METHODS: Forty patients with malignant disease and intolerable pain on weak opioids (codeine/dextropropoxyphen) were included. After a wash-out period, titration with immediate-release (IR) morphine was started. When a stable dose was achieved, the morphine treatment was changed to slow-release (SR) morphine in equivalent daily dosages. Clinical data and serum concentrations of morphine, M3G and M6G were obtained at the end of the IR and SR morphine treatment periods.

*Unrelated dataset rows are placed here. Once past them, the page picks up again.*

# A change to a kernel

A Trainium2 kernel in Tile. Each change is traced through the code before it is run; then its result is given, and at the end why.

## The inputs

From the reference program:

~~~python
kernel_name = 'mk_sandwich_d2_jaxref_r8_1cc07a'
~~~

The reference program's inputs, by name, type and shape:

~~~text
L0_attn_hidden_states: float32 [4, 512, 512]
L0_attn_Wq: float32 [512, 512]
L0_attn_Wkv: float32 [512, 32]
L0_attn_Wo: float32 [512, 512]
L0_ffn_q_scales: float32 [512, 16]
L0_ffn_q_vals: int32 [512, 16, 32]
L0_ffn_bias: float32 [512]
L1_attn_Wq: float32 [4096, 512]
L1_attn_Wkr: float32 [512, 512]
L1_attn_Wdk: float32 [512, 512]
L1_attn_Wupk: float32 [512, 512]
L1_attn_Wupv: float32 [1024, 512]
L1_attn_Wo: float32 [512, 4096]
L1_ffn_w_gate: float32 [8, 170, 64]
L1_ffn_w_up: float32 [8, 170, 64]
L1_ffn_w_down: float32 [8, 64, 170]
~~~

RESULTS: The mean trough serum morphine concentration associated with pain relief was 66 nmol/l. The corresponding mean concentrations of M6G and M3G were 257 nmol/l and 1943 nmol/l, respectively. Morphine serum trough concentrations showed a 33-fold variation. Seventy percent of the variation was predicted in a model including age, daily morphine dose and M6G/morphine ratio as independent variables. No associations were observed between side effects and serum concentrations of morphine and its metabolites.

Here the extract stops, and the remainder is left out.